What happened to ``First do no harm''?
  And so not knowing what else to do but knowing he was risking a whole 
lot by speaking out, he wrote to the study's authors, and I want to 
read a bit of what he wrote:

       I am utterly astounded by the fact that physicians allow 
     patients with a potentially fatal disease to remain untreated 
     when effective therapy is available. I assume you feel that 
     the information which is extracted from observation of this 
     untreated group is worth their sacrifice. If this is the 
     case, then I suggest the United States Public Health Service 
     and those physicians associated with it in this study need to 
     reevaluate their moral judgments in this regard.
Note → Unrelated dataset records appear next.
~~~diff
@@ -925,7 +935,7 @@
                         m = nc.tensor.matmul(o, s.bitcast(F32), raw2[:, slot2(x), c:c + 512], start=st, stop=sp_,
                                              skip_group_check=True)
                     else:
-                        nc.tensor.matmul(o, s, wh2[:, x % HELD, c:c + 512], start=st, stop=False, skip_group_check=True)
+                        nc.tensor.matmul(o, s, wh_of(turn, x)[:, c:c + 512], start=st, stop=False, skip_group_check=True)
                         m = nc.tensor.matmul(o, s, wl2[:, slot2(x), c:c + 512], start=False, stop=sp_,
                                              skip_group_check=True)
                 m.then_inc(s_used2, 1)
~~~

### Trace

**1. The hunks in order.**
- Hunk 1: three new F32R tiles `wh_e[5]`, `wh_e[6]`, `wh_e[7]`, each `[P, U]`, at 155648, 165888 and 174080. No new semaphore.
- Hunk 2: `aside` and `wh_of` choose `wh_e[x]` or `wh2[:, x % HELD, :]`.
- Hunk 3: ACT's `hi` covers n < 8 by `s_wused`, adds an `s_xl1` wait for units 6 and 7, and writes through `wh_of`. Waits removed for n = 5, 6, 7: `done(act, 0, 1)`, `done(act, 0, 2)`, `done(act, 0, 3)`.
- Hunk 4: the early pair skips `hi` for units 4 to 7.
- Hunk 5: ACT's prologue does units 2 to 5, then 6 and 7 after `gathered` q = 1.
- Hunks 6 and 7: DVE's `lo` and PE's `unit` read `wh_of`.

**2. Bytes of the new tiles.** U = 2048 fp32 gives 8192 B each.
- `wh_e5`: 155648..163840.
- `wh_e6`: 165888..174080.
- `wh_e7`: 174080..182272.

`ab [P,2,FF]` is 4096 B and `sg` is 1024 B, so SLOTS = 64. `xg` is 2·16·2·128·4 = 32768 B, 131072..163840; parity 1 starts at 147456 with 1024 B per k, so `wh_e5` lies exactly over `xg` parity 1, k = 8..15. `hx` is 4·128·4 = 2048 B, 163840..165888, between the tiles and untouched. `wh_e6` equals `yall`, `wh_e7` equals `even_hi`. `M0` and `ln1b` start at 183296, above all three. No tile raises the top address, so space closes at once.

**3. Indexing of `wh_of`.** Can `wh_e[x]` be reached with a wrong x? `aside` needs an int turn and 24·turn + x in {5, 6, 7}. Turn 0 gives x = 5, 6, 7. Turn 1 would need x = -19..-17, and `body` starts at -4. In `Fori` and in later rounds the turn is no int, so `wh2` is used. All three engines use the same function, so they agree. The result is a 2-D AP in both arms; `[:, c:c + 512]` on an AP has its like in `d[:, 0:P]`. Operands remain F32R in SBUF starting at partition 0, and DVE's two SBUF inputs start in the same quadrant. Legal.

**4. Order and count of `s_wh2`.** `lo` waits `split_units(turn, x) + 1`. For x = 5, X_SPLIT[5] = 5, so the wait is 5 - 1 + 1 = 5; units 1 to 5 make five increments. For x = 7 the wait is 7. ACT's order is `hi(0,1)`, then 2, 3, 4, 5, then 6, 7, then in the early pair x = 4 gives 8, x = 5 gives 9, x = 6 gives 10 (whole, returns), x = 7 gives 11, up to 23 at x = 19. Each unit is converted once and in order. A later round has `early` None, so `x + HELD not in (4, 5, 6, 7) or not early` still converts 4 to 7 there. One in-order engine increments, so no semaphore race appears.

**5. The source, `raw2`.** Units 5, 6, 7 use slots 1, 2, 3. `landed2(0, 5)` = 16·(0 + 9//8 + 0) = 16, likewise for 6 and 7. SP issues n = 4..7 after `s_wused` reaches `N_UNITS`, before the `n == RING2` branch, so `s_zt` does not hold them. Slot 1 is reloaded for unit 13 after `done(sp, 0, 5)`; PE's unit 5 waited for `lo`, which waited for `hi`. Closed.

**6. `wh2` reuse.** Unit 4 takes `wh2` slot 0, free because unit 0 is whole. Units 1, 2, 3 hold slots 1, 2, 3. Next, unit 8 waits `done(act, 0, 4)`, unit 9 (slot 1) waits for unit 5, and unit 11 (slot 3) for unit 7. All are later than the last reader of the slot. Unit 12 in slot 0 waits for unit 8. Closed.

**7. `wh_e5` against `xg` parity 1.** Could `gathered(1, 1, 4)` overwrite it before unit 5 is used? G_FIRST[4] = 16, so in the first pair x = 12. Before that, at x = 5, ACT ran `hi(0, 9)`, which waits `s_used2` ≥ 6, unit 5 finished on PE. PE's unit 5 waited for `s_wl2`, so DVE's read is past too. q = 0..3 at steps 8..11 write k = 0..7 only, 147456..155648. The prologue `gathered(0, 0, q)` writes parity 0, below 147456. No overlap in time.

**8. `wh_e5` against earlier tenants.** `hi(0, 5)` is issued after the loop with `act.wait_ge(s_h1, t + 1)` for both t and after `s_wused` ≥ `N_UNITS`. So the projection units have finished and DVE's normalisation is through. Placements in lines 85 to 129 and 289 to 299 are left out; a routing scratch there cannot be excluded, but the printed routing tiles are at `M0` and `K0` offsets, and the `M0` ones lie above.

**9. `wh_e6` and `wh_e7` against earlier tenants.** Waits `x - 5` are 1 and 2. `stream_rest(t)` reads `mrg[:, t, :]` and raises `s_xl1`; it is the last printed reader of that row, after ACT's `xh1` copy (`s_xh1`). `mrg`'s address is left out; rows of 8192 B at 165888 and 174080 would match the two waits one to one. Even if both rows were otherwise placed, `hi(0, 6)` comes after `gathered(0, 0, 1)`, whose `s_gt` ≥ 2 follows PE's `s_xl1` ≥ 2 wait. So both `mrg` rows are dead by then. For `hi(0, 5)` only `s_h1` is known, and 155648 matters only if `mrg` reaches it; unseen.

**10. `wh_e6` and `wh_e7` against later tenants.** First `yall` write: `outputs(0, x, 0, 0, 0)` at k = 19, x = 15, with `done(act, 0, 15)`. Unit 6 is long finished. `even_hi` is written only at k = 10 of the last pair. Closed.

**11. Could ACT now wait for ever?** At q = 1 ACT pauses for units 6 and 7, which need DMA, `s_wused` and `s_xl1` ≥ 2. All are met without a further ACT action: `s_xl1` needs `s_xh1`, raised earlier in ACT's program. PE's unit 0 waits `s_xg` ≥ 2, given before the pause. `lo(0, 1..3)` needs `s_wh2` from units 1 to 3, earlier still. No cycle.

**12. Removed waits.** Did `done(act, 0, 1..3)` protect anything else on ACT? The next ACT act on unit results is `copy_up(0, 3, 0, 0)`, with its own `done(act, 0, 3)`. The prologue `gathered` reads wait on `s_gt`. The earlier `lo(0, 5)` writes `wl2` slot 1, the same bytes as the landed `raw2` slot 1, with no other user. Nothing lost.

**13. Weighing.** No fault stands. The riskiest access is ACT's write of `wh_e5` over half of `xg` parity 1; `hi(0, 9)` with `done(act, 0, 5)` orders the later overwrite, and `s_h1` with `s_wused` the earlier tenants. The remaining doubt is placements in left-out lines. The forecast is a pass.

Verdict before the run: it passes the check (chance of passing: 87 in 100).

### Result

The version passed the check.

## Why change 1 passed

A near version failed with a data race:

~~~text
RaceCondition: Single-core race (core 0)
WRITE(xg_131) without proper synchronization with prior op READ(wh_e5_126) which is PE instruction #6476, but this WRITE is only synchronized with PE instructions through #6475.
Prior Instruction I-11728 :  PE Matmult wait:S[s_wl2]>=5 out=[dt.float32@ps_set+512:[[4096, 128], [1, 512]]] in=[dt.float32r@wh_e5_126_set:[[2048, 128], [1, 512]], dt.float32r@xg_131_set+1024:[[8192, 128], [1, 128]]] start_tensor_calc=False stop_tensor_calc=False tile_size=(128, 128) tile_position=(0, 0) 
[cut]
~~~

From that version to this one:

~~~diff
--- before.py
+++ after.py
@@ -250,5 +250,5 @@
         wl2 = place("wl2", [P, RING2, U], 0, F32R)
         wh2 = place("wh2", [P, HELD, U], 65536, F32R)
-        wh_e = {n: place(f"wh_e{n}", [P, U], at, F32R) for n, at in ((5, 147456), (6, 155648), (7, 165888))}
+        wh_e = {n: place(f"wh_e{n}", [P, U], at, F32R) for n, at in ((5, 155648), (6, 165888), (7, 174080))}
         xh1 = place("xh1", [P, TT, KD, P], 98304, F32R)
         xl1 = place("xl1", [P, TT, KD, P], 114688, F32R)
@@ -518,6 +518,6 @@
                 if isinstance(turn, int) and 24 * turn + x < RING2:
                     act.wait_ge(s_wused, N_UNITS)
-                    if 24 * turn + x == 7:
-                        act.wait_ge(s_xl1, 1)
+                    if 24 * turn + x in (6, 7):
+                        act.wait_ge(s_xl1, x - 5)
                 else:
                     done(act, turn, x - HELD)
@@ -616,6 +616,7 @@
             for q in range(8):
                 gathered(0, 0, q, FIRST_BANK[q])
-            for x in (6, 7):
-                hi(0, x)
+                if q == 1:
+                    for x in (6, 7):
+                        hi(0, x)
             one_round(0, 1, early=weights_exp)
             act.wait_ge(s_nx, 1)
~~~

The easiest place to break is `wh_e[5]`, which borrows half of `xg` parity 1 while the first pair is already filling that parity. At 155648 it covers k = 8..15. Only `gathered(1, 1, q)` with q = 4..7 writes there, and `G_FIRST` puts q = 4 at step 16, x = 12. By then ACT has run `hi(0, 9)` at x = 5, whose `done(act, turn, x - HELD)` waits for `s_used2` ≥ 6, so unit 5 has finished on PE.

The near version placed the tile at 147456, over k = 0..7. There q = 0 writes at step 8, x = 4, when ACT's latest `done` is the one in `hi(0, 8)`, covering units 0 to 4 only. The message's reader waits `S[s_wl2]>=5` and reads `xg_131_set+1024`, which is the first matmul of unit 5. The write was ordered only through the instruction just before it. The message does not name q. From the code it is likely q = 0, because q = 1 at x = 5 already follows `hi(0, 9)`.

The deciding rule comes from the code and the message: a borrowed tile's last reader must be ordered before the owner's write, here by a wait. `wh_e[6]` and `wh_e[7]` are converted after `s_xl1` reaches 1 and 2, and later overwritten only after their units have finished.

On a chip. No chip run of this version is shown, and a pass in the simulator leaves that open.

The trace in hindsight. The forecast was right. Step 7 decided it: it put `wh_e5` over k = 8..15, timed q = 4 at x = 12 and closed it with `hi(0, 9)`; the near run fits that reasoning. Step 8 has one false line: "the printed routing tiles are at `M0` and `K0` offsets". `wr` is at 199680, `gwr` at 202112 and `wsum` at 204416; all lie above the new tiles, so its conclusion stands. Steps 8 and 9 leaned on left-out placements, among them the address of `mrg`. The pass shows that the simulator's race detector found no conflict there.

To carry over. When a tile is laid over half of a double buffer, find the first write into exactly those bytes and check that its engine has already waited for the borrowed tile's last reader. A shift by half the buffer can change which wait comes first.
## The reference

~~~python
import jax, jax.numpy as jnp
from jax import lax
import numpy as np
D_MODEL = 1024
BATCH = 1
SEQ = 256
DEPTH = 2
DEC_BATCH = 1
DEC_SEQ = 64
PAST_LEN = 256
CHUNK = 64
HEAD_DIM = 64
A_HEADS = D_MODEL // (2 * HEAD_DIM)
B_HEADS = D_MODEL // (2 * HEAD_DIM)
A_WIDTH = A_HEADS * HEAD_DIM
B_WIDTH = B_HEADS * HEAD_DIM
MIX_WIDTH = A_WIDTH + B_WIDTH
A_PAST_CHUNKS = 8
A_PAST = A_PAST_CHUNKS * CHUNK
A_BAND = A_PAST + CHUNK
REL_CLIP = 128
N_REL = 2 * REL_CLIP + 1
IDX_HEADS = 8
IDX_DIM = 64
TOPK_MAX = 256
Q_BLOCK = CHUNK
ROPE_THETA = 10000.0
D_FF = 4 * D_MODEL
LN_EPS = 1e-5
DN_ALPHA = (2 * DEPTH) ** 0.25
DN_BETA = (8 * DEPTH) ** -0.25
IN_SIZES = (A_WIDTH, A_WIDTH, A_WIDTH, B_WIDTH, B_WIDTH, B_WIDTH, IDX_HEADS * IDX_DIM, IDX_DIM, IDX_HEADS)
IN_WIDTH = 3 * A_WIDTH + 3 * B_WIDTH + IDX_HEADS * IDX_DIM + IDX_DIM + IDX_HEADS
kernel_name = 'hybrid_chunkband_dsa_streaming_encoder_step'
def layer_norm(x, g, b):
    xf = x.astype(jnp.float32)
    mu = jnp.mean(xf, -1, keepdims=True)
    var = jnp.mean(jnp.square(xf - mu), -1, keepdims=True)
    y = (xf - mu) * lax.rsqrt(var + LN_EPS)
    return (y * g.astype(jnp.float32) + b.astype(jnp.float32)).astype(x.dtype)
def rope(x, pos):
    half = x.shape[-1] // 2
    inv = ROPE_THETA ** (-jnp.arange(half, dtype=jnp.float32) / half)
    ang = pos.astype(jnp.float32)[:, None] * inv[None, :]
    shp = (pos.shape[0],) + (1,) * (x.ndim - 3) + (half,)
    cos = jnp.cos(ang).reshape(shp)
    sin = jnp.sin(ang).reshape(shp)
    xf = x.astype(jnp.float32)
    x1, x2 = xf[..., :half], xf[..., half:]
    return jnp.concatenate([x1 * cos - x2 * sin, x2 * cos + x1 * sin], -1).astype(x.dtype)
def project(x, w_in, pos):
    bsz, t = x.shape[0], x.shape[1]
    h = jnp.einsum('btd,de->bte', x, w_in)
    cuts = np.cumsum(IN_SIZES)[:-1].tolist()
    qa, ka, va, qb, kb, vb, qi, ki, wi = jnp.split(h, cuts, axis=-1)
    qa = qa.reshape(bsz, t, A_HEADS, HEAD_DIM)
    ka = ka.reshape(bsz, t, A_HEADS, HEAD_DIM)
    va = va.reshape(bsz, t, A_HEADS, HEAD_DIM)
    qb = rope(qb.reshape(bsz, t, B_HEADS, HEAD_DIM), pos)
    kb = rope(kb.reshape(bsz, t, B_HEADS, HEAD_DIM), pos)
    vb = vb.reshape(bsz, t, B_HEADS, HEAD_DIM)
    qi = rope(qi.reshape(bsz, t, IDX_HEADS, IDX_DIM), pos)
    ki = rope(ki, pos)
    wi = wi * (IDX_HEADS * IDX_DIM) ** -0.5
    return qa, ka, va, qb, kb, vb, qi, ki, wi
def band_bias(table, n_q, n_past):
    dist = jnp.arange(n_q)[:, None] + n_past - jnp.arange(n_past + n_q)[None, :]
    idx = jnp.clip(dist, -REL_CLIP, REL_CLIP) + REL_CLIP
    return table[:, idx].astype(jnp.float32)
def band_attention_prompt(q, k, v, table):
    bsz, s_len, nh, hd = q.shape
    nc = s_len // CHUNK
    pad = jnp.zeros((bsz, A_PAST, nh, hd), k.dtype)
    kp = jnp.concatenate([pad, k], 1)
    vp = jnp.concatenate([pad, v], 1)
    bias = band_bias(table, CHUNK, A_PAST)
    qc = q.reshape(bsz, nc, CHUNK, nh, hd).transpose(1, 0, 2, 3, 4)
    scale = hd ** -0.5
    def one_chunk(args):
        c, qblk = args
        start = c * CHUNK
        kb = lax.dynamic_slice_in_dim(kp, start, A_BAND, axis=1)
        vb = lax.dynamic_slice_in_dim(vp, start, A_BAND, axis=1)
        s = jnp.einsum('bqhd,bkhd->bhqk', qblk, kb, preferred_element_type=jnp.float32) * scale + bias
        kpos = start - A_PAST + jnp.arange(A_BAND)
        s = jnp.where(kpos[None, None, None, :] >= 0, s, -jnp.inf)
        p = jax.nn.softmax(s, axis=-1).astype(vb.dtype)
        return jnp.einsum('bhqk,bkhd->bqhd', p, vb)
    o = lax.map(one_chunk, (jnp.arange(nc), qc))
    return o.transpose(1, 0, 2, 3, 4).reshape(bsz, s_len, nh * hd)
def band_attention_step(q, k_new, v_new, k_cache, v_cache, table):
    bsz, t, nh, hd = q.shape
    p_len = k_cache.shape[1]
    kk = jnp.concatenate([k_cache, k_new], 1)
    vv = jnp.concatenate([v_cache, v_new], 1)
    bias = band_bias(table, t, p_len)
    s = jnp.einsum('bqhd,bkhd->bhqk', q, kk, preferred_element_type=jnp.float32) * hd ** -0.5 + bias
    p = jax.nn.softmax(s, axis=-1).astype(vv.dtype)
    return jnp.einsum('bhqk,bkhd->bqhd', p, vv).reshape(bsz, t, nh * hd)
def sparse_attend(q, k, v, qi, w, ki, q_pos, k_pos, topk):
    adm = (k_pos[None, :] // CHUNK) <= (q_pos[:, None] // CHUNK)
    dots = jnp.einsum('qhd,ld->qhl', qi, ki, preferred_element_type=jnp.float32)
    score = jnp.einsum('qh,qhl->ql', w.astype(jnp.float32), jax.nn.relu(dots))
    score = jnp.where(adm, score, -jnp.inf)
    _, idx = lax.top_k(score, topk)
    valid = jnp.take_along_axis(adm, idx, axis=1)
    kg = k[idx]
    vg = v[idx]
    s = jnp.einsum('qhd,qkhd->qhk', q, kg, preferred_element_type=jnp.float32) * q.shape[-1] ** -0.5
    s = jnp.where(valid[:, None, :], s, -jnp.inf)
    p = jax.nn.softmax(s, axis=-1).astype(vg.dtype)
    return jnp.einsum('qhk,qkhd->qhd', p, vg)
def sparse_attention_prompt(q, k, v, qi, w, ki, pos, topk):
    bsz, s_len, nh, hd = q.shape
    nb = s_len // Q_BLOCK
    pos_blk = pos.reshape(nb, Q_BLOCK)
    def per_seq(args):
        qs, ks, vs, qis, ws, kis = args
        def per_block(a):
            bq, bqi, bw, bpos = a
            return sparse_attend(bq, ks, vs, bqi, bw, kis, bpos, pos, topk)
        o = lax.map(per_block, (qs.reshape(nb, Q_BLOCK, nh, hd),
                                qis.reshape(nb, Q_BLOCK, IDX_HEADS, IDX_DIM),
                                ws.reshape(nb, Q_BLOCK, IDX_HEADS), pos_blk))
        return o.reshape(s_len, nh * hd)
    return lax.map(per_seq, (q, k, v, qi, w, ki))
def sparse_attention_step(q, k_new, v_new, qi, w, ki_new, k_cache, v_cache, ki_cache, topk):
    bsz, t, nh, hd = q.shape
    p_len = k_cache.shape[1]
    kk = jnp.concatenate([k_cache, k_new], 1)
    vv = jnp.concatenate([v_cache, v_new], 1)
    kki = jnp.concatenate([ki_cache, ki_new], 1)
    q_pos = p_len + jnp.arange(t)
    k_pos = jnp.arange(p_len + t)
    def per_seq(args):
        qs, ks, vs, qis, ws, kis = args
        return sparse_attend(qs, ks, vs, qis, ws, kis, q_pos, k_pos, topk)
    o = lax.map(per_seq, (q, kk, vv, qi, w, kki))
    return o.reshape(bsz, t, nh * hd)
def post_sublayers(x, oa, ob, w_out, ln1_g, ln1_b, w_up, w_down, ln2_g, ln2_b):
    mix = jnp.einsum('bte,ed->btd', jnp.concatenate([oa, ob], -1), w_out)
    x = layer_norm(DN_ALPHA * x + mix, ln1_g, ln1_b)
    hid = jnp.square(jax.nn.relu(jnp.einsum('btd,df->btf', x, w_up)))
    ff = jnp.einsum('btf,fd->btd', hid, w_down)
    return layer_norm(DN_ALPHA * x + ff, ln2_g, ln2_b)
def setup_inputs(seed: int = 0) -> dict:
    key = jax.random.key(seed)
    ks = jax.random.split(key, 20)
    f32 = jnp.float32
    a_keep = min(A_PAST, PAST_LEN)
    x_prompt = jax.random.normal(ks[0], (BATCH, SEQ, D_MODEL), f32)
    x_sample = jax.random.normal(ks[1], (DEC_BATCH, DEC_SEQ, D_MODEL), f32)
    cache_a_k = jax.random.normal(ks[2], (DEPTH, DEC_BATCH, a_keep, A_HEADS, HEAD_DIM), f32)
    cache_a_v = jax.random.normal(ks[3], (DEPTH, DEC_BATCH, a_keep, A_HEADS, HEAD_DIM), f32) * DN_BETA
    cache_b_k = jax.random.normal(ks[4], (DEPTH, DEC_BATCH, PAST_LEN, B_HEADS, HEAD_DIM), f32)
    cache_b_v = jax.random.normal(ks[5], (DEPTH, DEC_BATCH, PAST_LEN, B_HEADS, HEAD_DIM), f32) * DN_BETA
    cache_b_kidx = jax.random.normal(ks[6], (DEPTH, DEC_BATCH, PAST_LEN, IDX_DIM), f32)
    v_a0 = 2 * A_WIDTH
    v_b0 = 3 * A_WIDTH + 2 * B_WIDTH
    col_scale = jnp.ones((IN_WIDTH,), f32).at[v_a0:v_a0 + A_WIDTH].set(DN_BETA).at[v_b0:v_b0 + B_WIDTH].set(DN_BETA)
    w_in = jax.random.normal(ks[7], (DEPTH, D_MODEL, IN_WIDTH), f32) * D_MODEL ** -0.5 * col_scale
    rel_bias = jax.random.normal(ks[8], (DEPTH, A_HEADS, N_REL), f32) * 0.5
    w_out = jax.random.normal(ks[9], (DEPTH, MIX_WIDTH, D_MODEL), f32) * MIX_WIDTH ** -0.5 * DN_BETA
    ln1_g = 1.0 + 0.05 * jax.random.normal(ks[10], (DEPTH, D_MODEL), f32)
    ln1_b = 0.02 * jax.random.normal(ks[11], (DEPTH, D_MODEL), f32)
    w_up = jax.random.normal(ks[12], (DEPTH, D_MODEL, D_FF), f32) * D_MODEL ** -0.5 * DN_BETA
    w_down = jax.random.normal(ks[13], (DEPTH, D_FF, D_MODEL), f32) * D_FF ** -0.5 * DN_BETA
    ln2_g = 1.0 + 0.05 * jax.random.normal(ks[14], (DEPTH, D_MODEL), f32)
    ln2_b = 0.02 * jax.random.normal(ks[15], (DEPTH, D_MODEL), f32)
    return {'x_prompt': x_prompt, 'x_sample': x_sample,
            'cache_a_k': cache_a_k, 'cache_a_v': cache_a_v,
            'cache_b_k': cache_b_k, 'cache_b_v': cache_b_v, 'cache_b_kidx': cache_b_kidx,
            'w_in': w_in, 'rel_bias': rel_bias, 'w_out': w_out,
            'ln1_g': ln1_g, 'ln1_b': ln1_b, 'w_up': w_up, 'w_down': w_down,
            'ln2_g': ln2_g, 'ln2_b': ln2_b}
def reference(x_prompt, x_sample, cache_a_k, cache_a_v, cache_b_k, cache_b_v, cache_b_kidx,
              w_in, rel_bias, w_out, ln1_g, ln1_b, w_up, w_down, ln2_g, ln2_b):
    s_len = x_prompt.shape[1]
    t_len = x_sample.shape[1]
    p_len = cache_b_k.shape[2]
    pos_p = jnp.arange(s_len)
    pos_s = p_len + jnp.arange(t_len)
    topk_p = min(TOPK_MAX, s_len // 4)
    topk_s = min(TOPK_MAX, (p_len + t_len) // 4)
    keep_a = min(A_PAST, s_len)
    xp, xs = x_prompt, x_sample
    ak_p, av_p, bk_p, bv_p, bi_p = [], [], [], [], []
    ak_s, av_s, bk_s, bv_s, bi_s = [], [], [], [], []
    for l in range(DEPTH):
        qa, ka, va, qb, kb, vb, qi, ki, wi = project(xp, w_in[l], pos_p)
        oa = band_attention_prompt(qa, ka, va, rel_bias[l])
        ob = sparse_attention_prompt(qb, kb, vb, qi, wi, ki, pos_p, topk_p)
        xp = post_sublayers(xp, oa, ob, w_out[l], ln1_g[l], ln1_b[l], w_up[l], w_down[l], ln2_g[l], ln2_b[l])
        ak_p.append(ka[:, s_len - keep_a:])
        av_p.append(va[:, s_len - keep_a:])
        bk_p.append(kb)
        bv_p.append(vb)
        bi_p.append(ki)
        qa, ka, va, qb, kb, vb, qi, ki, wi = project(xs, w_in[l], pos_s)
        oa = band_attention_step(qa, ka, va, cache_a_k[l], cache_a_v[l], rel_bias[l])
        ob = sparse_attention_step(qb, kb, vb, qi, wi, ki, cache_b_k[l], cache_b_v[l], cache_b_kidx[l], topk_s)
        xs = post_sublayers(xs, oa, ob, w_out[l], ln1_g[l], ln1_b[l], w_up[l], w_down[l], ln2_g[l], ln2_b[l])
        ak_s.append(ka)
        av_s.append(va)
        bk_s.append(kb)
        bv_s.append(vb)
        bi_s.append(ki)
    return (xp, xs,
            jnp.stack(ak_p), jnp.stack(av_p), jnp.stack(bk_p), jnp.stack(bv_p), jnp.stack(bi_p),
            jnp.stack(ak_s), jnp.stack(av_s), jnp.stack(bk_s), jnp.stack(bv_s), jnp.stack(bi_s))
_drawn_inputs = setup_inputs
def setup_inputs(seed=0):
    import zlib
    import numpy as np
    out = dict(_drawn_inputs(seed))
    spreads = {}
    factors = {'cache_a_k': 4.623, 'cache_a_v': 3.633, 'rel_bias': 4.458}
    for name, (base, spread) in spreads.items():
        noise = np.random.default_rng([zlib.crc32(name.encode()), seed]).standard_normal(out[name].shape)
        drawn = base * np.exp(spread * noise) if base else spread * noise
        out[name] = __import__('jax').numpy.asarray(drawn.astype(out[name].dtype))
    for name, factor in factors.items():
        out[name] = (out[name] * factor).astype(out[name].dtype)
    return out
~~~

  The man who wrote that letter and was the first--and for a long time, 
the only--person to sound the alarm about the depravity of the Tuskegee 
experiment was my dad, Dr. Irv Schatz. It is one of the many reasons 
that he is my hero.
  But I never thought--I never thought--that 60 years later, I would be 
standing in the very body that passed legislation in response to that 
shameful period arguing against confirming someone who wants to 
replicate that experiment at scale.
  That is what RFK, Jr., wants to do. He wants to use Americans as lab 
rats in a national experiment, and if it means bringing back the 
measles or the mumps or rubella or polio, so be it. That is the cost of 
doing business, as he sees it.
  I understand my Republican colleagues are facing a lot of pressure 
from within. It is a new administration, and you want to give them 
deference; an Executive, generally speaking, gets to have their team. 
But this nomination is not actually like the others. Even if you don't 
want to take Mr. Kennedy's words so literally--maybe you think he is 
just wondering aloud--look at his actions. Look at what he has done. 
Time and time again, he has abandoned every physician's first 
principle: Do no harm.

       I shall do by my patients as I would be done by . . . and 
     shall minimize suffering whenever a cure cannot be obtained.

  That is the part of the oath that every medical student takes at 
graduation before they can practice. Yet the person nominated to lead 
the country's entire health system has consistently done the exact 
opposite. He has caused disease. He has caused pain. He has caused 
death.
  And so the vote we are going to be taking on this nominee is much 
more than your party or mine. It is life or death. And I promise you, 
if this person is confirmed, it will not age well--not in a Republican 
primary, not in a Democratic primary, not in your family, not in your 
community. Nowhere will an RFK ``aye'' vote age well. This person is 
going to cause disease across the United States.
  I urge a ``no'' vote.
  I suggest the absence of a quorum.
  The PRESIDING OFFICER. The clerk will call the roll.
  The legislative clerk proceeded to call the roll.
  Mr. CORNYN. Mr. President, I ask unanimous consent that the order for 
the quorum call be rescinded.
  The PRESIDING OFFICER. Without objection, it is so ordered.